"""

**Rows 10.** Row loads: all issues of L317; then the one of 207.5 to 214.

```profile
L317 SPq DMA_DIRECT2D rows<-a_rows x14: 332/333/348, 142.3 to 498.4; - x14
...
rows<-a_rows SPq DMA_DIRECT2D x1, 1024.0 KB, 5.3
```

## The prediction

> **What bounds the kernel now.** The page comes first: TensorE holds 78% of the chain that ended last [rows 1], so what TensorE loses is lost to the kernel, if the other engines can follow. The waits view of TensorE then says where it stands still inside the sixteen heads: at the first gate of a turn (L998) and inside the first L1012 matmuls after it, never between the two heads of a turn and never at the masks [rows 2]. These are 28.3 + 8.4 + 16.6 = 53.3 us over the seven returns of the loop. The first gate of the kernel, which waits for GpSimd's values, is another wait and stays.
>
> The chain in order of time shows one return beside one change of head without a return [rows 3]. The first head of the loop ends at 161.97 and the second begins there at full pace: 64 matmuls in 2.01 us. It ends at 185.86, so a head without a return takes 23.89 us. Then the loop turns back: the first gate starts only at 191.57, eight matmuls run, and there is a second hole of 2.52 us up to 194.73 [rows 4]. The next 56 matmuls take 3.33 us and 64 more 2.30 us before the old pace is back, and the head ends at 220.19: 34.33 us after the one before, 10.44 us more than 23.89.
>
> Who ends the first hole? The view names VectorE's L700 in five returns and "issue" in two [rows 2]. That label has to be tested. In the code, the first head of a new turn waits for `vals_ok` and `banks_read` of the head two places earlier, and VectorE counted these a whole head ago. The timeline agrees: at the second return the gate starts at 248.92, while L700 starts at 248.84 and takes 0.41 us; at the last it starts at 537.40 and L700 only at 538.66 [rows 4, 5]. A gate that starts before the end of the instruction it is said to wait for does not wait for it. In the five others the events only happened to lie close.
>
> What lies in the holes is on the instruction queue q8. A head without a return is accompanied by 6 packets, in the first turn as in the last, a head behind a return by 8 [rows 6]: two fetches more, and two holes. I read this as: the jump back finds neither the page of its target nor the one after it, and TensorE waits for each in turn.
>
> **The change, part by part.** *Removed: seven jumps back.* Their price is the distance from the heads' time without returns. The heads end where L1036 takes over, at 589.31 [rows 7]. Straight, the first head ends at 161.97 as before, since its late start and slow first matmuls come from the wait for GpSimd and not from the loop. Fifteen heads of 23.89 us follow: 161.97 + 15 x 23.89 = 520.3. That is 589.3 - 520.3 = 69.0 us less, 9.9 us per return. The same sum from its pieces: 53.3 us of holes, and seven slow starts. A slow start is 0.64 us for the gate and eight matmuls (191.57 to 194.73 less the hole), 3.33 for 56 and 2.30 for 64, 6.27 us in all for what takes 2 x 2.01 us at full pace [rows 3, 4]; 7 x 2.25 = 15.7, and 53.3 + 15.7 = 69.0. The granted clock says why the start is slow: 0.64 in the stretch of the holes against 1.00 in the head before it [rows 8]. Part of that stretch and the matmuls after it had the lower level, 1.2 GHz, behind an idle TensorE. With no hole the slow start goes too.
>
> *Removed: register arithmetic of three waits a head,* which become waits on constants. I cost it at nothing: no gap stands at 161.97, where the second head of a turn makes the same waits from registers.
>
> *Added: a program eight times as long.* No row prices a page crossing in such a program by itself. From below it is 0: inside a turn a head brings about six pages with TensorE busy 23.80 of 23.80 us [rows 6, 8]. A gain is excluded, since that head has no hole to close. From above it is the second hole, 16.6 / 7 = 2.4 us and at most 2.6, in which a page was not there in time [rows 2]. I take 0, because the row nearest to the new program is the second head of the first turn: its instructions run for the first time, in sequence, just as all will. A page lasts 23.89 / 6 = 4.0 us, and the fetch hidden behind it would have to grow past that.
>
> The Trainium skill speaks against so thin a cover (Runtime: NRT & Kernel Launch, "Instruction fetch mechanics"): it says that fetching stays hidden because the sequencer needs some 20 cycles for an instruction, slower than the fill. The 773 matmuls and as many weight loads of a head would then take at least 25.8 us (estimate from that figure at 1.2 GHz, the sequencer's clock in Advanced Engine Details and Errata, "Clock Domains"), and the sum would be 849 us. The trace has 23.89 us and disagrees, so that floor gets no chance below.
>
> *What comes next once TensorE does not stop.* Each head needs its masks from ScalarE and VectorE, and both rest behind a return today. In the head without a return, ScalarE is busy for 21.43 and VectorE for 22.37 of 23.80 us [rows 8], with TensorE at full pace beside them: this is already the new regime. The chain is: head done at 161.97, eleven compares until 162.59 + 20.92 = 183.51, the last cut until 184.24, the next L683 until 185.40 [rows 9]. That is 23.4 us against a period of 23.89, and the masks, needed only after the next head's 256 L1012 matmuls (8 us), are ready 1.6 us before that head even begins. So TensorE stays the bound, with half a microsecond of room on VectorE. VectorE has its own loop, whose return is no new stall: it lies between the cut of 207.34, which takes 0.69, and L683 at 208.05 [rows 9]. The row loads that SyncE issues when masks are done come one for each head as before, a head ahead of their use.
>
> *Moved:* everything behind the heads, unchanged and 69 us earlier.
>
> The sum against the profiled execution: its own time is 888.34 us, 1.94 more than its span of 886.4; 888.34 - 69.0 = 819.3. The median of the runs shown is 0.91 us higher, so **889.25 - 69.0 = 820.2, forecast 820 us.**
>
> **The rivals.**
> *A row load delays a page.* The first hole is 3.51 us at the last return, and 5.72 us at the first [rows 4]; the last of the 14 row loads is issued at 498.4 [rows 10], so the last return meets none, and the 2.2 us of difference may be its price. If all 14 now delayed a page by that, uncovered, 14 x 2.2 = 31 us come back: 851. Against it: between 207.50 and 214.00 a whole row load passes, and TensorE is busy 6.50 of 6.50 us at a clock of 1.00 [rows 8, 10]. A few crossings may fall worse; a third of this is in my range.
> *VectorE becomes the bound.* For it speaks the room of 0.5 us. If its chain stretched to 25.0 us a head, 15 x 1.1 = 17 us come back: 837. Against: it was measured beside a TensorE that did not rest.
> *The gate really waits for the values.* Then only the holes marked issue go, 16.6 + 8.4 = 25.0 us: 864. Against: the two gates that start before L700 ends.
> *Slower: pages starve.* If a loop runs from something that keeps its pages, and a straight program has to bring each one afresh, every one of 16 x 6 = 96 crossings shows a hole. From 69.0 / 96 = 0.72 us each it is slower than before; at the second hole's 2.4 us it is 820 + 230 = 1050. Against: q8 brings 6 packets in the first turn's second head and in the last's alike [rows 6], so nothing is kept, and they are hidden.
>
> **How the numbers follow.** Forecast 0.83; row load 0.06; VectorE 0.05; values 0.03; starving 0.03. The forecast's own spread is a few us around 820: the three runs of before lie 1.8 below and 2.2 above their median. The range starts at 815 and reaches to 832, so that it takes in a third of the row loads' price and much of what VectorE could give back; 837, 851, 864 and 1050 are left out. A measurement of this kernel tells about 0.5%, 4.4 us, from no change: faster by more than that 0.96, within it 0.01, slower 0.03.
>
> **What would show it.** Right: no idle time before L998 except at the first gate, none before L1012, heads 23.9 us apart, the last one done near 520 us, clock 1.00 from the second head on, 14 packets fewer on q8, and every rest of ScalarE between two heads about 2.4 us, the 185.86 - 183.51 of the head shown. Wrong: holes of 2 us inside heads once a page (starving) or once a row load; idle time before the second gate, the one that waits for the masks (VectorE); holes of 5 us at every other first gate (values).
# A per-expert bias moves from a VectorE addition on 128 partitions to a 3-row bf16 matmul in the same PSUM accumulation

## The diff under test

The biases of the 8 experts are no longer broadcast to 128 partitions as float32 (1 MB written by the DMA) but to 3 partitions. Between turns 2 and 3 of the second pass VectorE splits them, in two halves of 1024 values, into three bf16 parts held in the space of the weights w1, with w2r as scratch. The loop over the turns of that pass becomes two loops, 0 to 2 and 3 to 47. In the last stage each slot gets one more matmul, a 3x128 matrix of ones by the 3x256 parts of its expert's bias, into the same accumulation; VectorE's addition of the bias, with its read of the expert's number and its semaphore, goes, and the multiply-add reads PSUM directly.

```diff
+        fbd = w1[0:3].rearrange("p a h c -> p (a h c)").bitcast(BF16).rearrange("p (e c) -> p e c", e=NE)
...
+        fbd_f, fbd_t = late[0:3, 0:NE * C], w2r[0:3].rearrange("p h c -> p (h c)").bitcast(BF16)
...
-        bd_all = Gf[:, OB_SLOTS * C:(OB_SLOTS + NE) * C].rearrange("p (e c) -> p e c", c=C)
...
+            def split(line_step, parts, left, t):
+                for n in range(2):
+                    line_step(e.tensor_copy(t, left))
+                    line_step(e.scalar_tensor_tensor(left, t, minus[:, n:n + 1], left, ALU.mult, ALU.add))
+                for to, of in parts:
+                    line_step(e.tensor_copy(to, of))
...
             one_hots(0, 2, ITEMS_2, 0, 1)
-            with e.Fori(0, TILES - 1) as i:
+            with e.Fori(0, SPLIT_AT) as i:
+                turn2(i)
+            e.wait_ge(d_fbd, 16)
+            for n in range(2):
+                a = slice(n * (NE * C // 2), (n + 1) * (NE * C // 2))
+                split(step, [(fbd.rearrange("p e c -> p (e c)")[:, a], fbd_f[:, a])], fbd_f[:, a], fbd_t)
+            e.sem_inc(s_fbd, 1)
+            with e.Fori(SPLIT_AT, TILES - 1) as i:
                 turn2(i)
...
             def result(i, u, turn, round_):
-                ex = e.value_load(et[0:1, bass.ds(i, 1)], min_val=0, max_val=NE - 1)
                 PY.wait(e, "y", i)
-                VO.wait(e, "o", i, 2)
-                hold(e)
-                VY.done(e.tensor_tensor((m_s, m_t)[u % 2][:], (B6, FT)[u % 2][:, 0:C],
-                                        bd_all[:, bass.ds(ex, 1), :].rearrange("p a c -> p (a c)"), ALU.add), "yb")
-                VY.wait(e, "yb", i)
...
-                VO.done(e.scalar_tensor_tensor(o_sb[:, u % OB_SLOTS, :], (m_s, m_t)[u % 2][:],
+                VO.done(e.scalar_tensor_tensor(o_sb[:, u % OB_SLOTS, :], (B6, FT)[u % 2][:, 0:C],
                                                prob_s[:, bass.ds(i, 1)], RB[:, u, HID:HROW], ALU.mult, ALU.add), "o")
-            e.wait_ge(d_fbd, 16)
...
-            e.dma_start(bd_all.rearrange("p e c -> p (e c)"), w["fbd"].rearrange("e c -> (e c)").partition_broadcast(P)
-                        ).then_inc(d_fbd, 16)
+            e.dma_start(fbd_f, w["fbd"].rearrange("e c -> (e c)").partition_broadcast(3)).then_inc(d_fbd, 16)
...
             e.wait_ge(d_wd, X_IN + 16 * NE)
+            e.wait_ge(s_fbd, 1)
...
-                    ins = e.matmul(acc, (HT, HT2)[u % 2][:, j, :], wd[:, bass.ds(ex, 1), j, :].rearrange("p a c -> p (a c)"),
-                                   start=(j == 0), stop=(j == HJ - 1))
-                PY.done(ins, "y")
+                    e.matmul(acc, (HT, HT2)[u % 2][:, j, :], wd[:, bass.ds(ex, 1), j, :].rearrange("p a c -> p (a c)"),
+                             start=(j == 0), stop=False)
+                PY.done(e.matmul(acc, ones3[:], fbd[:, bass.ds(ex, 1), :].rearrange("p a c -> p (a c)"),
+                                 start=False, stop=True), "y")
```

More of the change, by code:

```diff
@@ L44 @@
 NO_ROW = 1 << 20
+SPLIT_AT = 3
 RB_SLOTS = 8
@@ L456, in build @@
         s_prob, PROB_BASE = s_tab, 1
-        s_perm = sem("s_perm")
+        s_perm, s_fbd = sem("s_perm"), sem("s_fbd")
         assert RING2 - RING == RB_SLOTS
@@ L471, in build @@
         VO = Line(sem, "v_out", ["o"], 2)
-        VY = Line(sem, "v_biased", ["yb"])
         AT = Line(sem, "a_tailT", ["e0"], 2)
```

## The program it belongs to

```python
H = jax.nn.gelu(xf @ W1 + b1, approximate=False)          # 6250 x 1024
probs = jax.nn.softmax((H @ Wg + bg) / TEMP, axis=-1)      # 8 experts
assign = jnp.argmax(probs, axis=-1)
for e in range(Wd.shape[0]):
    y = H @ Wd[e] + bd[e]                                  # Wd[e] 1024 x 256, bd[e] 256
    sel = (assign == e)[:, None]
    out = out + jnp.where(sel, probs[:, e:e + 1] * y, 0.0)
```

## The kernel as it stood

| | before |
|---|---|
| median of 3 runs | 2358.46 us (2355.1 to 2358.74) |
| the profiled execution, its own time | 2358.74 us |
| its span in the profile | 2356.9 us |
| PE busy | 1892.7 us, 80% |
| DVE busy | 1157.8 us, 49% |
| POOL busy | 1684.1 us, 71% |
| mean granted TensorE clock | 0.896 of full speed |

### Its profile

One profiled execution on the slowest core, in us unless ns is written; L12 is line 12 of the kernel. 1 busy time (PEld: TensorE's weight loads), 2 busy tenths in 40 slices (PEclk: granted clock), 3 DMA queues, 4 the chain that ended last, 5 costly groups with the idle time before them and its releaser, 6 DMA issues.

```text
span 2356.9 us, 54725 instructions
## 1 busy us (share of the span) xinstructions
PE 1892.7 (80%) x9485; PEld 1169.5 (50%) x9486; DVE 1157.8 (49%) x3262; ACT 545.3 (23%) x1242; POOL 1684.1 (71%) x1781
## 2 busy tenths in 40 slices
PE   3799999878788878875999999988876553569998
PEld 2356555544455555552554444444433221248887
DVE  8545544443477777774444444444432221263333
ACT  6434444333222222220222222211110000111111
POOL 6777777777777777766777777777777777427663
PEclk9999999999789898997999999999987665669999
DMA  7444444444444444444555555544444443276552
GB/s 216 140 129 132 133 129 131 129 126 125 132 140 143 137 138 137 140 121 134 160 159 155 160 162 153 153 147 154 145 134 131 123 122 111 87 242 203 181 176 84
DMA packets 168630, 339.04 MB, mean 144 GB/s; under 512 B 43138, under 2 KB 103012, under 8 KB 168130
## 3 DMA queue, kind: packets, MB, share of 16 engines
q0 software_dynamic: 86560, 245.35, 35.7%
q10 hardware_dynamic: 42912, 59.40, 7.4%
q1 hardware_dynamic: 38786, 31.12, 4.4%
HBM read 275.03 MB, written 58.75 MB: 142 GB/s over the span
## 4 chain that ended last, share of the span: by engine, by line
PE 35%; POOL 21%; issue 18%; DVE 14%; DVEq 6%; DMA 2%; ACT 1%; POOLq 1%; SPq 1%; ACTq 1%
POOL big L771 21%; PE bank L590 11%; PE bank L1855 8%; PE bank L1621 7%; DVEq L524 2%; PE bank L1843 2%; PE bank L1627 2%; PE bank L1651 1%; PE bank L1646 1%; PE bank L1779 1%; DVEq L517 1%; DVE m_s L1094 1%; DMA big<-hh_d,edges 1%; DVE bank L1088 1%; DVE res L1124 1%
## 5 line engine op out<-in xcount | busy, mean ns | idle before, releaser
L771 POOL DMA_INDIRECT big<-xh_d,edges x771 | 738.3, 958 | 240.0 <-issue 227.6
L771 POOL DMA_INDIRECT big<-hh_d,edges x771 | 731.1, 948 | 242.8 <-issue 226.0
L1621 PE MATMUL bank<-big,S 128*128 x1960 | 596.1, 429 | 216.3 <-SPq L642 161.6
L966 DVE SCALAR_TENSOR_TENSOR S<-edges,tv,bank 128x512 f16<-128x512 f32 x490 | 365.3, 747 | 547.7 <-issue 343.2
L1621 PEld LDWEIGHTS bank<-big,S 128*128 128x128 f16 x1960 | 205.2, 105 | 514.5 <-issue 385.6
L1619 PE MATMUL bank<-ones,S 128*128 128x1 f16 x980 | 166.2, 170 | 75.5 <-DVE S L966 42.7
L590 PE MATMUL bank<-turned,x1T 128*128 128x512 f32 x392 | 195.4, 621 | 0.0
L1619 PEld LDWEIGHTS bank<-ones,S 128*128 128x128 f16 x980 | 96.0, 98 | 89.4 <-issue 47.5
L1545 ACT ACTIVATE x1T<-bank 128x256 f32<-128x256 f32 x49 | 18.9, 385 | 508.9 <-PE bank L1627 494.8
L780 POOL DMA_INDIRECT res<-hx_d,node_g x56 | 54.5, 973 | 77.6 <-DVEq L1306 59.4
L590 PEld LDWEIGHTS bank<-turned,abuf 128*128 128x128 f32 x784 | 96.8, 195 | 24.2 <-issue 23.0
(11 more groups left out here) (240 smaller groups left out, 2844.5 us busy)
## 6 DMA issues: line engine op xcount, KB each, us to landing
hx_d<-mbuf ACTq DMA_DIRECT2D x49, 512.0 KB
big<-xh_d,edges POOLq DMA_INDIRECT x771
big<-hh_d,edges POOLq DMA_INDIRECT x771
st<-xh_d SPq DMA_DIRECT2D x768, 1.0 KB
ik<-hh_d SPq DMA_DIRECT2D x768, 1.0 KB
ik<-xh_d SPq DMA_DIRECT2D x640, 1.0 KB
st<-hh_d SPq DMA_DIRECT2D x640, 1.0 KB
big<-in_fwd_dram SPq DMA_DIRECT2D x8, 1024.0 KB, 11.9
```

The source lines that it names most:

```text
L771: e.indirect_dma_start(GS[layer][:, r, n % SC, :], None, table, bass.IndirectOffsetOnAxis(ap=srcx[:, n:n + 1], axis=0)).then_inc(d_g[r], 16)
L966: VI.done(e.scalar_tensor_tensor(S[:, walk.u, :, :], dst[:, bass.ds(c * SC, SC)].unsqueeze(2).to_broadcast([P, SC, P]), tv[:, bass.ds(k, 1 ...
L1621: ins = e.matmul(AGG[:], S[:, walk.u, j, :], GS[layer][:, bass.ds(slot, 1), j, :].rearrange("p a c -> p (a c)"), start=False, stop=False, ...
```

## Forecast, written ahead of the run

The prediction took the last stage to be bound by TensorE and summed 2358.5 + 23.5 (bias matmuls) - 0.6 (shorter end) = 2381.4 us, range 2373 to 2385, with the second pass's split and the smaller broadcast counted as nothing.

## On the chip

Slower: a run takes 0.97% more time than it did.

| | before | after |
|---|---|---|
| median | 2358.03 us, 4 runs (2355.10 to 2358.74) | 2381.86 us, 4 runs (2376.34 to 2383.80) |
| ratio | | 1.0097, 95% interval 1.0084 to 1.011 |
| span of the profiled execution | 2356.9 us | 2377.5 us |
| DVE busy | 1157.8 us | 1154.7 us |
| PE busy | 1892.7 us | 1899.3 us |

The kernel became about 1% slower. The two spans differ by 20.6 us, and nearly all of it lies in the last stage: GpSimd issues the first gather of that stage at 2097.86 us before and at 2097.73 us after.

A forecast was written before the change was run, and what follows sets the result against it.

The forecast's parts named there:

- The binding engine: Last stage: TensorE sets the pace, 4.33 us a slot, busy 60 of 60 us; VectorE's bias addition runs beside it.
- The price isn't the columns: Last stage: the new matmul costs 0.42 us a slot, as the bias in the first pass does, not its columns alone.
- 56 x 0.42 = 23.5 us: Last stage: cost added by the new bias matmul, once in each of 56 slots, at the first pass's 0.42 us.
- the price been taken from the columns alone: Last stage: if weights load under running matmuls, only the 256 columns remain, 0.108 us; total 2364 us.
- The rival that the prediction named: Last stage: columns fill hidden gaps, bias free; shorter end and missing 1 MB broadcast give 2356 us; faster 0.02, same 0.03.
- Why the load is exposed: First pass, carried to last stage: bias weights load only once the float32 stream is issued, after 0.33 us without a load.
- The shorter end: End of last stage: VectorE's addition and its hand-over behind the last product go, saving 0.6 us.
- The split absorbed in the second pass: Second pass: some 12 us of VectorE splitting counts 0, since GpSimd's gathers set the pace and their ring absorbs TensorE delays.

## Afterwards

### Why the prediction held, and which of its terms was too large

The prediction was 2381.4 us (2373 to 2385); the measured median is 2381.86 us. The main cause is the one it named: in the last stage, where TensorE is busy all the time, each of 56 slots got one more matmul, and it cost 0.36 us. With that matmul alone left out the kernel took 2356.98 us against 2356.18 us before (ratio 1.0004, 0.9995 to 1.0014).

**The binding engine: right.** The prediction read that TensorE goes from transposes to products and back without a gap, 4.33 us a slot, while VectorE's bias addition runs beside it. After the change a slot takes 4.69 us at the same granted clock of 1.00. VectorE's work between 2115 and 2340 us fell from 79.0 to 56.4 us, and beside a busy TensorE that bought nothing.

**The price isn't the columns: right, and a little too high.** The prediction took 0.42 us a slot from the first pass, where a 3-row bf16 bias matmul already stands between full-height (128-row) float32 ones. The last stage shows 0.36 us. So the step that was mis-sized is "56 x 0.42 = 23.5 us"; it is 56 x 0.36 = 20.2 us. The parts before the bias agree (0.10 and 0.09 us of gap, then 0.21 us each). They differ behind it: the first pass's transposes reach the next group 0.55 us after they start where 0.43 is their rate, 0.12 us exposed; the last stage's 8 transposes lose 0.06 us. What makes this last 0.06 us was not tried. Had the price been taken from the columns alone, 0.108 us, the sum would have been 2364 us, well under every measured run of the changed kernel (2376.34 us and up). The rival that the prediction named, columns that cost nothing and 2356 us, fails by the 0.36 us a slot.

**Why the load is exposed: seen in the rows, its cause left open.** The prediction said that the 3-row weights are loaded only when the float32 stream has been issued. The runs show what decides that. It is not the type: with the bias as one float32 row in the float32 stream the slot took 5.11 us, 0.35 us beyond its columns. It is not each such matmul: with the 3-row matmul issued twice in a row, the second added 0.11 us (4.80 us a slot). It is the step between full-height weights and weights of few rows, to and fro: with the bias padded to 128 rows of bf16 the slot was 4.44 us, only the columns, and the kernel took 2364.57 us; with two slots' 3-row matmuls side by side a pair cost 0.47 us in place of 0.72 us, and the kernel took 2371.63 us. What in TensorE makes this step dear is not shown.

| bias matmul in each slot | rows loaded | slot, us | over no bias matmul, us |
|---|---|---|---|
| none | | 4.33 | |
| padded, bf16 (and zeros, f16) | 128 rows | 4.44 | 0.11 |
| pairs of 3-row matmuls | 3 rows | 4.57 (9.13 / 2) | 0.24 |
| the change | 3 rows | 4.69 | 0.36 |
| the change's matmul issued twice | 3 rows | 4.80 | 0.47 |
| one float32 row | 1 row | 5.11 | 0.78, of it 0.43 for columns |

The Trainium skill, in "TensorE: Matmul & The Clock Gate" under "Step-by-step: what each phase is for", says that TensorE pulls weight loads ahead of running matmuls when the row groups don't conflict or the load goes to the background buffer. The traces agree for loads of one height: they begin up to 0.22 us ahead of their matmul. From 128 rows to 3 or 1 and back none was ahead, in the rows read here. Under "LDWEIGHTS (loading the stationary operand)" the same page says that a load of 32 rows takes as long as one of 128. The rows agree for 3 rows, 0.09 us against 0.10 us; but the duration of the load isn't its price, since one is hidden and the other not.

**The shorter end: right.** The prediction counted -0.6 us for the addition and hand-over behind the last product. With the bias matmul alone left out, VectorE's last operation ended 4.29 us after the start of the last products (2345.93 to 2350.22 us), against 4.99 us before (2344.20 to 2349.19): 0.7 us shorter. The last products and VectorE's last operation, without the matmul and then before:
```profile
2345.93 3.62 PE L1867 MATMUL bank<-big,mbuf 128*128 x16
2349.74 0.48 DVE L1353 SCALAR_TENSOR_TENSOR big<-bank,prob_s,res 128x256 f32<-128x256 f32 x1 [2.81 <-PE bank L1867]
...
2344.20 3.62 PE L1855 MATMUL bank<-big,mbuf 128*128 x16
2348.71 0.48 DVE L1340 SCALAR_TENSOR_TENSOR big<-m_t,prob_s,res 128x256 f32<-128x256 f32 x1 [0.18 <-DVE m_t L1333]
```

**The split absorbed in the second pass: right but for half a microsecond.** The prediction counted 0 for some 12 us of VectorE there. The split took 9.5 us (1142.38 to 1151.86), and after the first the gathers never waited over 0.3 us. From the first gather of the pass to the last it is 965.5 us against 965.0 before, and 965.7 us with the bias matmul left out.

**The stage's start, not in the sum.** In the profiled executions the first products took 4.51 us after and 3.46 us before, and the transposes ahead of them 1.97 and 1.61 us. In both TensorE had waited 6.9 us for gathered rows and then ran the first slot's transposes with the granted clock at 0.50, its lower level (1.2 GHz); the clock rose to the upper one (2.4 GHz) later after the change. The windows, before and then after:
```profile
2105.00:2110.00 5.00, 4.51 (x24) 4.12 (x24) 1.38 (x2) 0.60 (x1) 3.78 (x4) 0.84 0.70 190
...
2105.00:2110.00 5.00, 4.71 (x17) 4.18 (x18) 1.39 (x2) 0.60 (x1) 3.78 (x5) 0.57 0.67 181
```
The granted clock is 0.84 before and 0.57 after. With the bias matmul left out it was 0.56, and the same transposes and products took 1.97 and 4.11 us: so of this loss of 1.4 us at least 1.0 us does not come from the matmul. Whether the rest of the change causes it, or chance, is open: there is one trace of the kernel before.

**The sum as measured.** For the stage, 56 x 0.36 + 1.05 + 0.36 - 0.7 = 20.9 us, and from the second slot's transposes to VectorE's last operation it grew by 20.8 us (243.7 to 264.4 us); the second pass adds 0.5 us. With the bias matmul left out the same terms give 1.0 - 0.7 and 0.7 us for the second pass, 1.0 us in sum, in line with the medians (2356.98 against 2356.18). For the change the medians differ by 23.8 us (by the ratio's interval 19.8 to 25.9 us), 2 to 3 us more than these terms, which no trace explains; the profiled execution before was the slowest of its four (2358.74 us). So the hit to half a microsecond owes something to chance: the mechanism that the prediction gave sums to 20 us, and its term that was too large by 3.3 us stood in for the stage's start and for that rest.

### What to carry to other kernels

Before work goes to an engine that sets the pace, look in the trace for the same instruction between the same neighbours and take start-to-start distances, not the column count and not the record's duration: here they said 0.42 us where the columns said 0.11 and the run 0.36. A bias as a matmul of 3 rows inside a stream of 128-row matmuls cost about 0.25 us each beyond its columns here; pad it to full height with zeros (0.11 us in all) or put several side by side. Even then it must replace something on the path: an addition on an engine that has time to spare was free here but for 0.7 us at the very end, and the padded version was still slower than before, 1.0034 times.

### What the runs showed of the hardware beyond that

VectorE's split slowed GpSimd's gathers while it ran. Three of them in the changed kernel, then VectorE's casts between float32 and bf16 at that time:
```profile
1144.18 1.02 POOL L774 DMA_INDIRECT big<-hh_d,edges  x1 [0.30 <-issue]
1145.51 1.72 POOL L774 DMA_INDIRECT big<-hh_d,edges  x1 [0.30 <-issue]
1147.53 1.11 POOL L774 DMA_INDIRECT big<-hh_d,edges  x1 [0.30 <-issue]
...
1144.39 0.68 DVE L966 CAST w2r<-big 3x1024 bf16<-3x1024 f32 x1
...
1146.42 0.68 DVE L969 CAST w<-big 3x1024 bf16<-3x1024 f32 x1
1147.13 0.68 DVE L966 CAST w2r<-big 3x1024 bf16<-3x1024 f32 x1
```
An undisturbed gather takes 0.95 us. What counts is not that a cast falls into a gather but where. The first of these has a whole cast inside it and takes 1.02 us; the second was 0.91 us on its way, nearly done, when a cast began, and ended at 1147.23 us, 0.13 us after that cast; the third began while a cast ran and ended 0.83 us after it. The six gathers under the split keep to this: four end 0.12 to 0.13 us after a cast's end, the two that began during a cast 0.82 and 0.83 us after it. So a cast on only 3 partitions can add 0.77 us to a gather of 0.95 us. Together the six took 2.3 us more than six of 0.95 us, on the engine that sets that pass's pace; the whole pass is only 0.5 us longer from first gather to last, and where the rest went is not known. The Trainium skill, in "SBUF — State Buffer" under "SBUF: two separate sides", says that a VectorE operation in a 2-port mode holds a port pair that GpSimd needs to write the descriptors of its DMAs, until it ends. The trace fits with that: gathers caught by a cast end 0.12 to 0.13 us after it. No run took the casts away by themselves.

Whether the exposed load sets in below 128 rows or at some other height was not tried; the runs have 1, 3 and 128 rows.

"""

**TASK BRIEF:** Count up the lines in the listing that hold the word "share", and give that number only.

**ANSWER TO THIS TASK:** 3